### DIRECTIONS:
Return, exactly and in full, the lines of the records below starting at the one with "11. Semaphore counts" and ending at the one with "14. Deadlock, middle", and no other lines.

========================================

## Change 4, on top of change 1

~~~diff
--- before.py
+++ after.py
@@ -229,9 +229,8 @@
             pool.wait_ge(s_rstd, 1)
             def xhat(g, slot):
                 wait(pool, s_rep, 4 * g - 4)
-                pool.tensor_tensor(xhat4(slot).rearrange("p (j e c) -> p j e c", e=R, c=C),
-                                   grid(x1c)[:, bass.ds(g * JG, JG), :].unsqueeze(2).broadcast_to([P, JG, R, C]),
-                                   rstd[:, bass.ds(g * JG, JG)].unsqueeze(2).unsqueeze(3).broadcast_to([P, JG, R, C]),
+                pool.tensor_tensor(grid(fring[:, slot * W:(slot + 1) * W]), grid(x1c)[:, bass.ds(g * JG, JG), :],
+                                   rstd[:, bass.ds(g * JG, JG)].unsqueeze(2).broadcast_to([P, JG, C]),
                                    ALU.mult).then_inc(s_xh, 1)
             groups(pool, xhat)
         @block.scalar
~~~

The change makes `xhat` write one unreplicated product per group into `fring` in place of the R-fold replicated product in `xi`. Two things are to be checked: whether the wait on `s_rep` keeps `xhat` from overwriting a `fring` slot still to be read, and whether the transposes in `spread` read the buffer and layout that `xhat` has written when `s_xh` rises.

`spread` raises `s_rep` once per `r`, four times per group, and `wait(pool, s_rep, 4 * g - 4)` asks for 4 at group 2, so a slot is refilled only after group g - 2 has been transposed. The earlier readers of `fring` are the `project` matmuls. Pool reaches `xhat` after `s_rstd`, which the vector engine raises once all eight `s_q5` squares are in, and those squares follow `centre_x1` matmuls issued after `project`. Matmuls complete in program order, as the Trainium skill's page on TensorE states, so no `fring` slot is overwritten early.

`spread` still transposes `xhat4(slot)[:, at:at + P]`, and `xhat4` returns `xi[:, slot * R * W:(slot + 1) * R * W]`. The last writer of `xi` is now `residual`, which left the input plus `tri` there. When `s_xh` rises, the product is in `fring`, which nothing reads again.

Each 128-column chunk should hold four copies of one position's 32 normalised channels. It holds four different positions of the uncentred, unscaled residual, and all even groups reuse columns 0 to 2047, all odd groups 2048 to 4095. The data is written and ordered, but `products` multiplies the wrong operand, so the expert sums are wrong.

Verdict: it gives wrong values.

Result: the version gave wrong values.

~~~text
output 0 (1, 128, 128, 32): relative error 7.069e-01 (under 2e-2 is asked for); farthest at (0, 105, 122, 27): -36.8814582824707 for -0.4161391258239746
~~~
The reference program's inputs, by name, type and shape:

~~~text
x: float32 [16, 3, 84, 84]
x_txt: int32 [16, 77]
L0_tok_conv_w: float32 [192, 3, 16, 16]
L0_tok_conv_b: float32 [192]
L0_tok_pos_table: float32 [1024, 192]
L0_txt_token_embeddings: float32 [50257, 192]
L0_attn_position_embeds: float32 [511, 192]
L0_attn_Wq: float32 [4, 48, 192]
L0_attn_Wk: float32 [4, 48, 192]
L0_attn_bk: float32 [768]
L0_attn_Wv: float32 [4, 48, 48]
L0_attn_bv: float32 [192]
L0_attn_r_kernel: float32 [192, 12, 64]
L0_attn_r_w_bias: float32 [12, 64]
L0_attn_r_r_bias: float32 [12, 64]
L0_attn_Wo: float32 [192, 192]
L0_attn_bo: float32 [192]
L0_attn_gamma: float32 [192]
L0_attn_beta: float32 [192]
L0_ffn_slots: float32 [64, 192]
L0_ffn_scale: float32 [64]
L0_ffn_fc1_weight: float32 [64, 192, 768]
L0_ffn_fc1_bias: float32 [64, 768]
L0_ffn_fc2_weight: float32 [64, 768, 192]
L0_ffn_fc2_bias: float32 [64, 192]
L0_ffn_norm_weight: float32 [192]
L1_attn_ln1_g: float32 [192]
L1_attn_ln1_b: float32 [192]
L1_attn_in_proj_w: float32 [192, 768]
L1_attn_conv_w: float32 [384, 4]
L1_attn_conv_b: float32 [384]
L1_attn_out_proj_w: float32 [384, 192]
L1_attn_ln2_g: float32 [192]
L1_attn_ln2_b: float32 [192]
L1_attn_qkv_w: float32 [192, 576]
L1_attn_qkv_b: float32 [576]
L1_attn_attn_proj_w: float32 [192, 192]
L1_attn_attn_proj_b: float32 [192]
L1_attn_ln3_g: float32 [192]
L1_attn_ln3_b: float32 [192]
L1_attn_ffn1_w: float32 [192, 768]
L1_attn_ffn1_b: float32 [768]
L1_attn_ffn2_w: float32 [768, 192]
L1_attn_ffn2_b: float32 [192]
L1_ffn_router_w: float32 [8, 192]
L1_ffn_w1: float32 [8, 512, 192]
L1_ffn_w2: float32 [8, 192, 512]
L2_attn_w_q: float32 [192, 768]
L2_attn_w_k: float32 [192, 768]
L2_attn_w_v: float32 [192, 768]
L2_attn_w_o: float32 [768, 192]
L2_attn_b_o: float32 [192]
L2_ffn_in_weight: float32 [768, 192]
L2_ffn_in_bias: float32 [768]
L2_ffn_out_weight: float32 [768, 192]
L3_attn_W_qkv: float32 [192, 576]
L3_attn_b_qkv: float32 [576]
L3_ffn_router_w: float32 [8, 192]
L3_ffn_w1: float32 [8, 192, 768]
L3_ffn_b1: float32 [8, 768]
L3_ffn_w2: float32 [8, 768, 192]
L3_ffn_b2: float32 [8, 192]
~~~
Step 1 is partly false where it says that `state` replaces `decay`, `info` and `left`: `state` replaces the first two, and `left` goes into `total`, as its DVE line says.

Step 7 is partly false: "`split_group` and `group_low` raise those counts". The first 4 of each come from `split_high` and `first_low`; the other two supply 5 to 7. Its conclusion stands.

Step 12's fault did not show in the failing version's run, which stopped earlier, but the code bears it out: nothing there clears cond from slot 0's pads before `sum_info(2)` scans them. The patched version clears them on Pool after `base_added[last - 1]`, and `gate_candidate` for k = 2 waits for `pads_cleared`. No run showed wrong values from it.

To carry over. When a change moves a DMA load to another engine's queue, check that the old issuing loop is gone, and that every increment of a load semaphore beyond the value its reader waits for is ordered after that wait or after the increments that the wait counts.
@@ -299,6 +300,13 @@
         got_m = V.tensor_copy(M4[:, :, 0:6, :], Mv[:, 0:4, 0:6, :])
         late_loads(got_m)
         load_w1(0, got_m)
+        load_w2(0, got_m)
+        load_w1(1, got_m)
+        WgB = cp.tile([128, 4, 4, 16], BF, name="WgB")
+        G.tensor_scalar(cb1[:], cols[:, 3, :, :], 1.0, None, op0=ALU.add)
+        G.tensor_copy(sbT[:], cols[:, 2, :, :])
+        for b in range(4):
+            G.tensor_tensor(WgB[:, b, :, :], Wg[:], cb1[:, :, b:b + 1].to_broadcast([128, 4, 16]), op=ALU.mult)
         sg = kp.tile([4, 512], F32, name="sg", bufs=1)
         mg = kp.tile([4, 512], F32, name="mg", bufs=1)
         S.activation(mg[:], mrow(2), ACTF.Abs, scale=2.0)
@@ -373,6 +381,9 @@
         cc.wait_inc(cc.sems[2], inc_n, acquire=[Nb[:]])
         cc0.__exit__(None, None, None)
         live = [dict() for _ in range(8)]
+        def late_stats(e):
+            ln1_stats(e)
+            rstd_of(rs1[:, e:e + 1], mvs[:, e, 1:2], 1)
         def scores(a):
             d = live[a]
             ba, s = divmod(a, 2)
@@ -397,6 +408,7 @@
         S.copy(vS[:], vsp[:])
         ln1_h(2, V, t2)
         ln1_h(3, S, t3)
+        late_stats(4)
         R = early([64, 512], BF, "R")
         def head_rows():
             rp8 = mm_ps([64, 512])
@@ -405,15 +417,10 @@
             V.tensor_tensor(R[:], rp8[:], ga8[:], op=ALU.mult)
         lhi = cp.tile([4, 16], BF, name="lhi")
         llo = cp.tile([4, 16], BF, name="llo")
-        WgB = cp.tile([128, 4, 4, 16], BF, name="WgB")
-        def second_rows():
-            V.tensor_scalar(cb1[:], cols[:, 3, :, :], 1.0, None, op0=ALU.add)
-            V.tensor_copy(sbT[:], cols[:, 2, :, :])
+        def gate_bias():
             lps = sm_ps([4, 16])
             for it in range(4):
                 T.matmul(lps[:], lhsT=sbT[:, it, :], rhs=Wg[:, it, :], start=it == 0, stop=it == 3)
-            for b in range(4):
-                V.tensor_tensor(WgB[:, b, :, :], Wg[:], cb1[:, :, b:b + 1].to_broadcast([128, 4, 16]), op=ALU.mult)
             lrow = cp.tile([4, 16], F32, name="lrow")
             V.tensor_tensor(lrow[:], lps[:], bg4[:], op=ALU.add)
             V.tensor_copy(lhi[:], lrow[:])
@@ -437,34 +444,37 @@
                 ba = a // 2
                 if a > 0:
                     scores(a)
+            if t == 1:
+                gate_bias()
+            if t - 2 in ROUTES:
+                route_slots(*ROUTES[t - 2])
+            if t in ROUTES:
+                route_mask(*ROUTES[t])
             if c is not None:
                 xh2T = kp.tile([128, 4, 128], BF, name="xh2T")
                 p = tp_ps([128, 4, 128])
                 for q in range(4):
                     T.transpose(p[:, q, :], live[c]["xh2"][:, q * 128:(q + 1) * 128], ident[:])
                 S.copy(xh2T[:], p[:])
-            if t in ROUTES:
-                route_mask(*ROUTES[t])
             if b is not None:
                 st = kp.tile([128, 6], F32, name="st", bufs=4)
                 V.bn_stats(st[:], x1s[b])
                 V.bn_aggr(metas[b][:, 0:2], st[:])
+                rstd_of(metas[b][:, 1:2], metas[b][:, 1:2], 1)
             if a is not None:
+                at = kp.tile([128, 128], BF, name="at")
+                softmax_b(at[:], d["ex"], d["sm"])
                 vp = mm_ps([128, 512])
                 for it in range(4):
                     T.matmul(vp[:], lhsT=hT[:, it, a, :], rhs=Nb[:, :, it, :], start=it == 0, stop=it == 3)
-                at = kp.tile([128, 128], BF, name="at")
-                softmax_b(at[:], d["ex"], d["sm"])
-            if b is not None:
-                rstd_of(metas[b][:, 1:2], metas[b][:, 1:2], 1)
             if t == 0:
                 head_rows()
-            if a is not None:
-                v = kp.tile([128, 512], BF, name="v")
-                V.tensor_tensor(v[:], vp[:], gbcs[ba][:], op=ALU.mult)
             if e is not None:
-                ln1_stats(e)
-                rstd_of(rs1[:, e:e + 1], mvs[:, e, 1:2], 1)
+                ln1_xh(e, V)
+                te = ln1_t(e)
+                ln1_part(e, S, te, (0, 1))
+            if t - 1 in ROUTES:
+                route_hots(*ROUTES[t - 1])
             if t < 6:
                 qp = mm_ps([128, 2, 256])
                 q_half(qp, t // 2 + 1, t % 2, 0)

========================================

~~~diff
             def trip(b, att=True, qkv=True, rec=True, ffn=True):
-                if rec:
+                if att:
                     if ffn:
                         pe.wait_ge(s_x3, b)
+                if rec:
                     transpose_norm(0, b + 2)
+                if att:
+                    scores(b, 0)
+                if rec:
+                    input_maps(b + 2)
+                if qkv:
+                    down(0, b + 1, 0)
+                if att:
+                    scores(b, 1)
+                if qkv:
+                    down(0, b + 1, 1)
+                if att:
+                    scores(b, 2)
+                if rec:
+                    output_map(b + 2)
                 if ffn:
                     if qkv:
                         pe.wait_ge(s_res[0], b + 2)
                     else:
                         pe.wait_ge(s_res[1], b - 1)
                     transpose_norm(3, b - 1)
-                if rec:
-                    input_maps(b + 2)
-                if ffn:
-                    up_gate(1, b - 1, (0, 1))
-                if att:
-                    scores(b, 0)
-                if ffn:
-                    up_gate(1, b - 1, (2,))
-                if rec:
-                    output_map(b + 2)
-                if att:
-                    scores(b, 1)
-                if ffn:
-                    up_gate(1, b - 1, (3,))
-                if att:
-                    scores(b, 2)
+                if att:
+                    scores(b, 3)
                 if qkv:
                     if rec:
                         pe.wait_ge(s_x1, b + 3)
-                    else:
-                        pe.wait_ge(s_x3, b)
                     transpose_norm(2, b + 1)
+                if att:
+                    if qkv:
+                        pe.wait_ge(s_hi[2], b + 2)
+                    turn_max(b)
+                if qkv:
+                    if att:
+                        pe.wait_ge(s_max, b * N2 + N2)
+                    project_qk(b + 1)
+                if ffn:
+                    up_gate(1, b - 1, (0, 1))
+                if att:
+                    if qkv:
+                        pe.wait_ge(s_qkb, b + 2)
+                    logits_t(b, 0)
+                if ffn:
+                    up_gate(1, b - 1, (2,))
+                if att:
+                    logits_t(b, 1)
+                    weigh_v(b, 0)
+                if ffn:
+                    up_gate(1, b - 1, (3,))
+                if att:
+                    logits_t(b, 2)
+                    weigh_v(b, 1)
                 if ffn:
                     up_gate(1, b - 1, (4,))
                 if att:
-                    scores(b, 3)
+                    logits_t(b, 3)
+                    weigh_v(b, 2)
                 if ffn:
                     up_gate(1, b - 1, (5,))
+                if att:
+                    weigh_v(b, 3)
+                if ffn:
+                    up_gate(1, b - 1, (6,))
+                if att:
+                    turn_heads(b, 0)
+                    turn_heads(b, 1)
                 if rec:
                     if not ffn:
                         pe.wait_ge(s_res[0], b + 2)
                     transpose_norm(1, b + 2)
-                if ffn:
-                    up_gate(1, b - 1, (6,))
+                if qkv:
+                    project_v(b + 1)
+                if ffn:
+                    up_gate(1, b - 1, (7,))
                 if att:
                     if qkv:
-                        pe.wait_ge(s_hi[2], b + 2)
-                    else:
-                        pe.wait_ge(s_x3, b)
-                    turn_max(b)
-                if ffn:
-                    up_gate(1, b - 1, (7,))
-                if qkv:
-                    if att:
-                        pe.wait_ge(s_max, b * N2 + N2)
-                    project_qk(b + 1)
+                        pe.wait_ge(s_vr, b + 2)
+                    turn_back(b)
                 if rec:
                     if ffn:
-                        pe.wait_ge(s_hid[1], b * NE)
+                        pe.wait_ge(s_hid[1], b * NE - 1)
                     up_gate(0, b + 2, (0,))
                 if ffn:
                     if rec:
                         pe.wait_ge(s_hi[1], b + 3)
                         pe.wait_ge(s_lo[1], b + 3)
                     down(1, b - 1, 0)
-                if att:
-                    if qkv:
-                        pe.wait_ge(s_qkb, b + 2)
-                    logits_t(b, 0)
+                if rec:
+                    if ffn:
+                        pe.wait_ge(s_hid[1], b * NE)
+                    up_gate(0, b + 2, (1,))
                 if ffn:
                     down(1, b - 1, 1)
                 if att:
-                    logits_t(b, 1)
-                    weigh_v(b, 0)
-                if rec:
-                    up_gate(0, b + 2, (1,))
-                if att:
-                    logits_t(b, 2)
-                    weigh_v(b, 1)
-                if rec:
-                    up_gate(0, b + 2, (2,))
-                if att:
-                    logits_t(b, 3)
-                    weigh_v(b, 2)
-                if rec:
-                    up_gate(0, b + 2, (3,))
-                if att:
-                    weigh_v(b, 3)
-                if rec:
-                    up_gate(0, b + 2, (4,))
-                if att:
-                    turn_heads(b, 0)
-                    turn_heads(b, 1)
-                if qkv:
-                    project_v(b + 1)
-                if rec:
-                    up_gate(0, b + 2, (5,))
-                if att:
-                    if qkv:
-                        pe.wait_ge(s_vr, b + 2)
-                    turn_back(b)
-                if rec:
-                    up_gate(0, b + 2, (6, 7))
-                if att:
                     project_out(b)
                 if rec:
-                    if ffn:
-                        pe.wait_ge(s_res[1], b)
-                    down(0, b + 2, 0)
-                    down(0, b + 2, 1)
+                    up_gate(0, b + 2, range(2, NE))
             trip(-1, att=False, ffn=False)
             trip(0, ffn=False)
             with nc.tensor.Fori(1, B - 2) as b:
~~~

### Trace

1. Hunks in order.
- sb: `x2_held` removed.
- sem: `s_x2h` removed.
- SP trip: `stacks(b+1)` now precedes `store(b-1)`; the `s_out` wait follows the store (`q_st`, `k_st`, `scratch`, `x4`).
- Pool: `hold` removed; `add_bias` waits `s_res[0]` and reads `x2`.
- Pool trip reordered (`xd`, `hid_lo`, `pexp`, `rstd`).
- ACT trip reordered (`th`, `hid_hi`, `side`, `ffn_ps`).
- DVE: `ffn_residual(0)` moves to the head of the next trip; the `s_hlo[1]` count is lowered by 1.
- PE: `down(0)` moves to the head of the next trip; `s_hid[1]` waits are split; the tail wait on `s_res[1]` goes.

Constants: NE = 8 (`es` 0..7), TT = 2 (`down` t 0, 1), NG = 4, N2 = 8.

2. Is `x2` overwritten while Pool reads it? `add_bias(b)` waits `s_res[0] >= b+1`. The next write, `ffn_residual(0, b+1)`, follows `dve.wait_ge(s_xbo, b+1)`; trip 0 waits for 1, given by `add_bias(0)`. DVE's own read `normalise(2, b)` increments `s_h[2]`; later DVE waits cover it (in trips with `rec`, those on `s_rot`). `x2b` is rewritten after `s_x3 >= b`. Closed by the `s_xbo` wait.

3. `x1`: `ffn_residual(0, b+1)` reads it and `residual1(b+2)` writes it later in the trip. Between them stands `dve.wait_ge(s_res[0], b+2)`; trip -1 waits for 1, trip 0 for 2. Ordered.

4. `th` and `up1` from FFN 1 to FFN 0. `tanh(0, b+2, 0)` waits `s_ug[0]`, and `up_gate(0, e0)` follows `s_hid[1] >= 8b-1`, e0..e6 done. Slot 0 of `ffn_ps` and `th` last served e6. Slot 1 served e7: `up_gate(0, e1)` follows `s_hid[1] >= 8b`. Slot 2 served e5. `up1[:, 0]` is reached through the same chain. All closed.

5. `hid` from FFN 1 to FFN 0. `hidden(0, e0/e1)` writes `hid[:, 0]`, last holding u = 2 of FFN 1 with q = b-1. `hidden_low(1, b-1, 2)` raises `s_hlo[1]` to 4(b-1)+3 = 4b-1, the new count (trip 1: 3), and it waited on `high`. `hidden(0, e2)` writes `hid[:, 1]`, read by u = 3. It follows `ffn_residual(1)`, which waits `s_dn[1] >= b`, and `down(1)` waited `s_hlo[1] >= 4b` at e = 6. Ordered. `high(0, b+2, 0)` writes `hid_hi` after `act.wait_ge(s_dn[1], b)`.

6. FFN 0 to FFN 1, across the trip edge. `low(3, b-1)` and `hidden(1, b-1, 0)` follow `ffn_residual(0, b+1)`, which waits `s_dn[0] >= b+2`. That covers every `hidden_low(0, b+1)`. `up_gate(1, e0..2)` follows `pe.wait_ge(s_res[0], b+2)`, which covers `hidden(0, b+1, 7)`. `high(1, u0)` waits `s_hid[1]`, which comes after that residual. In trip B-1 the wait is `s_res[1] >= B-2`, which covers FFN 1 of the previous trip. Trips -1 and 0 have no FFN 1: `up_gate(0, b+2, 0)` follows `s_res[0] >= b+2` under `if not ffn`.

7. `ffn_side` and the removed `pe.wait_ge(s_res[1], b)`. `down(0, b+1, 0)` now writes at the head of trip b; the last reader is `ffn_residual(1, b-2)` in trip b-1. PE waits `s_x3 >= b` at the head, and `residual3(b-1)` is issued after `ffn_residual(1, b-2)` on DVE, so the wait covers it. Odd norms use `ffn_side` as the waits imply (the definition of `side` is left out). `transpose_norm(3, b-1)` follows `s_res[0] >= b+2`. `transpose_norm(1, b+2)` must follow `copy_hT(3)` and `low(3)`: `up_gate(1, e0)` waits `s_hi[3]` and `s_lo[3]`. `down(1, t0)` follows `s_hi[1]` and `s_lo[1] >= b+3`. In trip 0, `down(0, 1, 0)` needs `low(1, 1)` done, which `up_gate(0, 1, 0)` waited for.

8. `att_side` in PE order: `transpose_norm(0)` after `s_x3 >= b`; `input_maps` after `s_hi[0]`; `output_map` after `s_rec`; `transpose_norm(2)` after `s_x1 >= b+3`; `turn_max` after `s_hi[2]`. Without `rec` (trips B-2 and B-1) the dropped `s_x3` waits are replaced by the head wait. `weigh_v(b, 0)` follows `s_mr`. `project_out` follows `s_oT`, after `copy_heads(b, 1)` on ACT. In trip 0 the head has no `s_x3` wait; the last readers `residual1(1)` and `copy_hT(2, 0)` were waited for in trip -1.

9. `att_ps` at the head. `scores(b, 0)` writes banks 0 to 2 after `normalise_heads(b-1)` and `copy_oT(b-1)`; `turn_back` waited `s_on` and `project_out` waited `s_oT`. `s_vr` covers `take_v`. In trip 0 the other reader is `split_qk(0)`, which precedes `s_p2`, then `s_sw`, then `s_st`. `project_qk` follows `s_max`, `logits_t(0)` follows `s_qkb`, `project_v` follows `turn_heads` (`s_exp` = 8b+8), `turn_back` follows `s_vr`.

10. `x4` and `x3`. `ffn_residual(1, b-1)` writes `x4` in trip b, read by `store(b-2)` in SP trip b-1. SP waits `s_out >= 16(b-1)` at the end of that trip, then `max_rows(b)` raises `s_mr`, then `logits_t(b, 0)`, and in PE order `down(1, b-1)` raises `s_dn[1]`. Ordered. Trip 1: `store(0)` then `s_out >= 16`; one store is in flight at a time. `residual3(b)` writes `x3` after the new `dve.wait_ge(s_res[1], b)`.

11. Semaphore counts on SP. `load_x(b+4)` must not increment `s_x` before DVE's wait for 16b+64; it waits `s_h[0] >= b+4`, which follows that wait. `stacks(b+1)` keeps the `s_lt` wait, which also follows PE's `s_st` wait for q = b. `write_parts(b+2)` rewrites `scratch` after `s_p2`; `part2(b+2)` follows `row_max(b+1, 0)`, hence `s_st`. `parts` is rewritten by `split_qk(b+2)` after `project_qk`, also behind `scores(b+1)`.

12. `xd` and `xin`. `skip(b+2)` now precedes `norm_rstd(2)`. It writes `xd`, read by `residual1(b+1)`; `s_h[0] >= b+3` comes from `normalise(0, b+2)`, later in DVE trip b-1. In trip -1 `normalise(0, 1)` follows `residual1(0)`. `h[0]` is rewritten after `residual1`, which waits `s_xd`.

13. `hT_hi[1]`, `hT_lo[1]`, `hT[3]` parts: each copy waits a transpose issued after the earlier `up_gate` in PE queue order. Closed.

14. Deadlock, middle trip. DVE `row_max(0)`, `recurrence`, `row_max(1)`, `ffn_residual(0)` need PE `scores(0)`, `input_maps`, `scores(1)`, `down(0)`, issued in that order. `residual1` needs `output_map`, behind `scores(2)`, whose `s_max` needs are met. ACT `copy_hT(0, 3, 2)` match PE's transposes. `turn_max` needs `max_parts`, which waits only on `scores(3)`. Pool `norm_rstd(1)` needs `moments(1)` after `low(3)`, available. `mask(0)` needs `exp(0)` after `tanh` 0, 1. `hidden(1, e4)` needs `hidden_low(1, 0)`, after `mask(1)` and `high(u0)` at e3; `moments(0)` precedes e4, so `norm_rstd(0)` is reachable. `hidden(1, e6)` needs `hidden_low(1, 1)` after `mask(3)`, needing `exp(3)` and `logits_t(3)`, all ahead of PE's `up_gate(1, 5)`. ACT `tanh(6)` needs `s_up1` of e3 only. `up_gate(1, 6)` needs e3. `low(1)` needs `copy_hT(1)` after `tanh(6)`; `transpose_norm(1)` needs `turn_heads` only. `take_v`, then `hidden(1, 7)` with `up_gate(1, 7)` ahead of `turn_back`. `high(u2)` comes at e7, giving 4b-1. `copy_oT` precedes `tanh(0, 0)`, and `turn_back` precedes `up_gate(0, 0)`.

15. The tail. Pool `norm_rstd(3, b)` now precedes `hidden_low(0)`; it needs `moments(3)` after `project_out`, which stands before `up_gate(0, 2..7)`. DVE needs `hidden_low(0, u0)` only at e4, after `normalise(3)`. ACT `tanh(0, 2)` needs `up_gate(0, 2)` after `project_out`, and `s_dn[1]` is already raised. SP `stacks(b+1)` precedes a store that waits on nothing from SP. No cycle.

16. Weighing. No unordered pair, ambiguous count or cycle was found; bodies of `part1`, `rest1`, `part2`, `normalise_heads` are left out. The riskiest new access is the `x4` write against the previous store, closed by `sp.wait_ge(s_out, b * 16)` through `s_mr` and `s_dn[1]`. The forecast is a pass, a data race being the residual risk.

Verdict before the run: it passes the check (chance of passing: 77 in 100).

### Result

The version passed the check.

========================================

### ANSWER SECTION:
11. Semaphore counts on SP. `load_x(b+4)` must not increment `s_x` before DVE's wait for 16b+64; it waits `s_h[0] >= b+4`, which follows that wait. `stacks(b+1)` keeps the `s_lt` wait, which also follows PE's `s_st` wait for q = b. `write_parts(b+2)` rewrites `scratch` after `s_p2`; `part2(b+2)` follows `row_max(b+1, 0)`, hence `s_st`. `parts` is rewritten by `split_qk(b+2)` after `project_qk`, also behind `scores(b+1)`.

12. `xd` and `xin`. `skip(b+2)` now precedes `norm_rstd(2)`. It writes `xd`, read by `residual1(b+1)`; `s_h[0] >= b+3` comes from `normalise(0, b+2)`, later in DVE trip b-1. In trip -1 `normalise(0, 1)` follows `residual1(0)`. `h[0]` is rewritten after `residual1`, which waits `s_xd`.

13. `hT_hi[1]`, `hT_lo[1]`, `hT[3]` parts: each copy waits a transpose issued after the earlier `up_gate` in PE queue order. Closed.

14. Deadlock, middle trip. DVE `row_max(0)`, `recurrence`, `row_max(1)`, `ffn_residual(0)` need PE `scores(0)`, `input_maps`, `scores(1)`, `down(0)`, issued in that order. `residual1` needs `output_map`, behind `scores(2)`, whose `s_max` needs are met. ACT `copy_hT(0, 3, 2)` match PE's transposes. `turn_max` needs `max_parts`, which waits only on `scores(3)`. Pool `norm_rstd(1)` needs `moments(1)` after `low(3)`, available. `mask(0)` needs `exp(0)` after `tanh` 0, 1. `hidden(1, e4)` needs `hidden_low(1, 0)`, after `mask(1)` and `high(u0)` at e3; `moments(0)` precedes e4, so `norm_rstd(0)` is reachable. `hidden(1, e6)` needs `hidden_low(1, 1)` after `mask(3)`, needing `exp(3)` and `logits_t(3)`, all ahead of PE's `up_gate(1, 5)`. ACT `tanh(6)` needs `s_up1` of e3 only. `up_gate(1, 6)` needs e3. `low(1)` needs `copy_hT(1)` after `tanh(6)`; `transpose_norm(1)` needs `turn_heads` only. `take_v`, then `hidden(1, 7)` with `up_gate(1, 7)` ahead of `turn_back`. `high(u2)` comes at e7, giving 4b-1. `copy_oT` precedes `tanh(0, 0)`, and `turn_back` precedes `up_gate(0, 0)`.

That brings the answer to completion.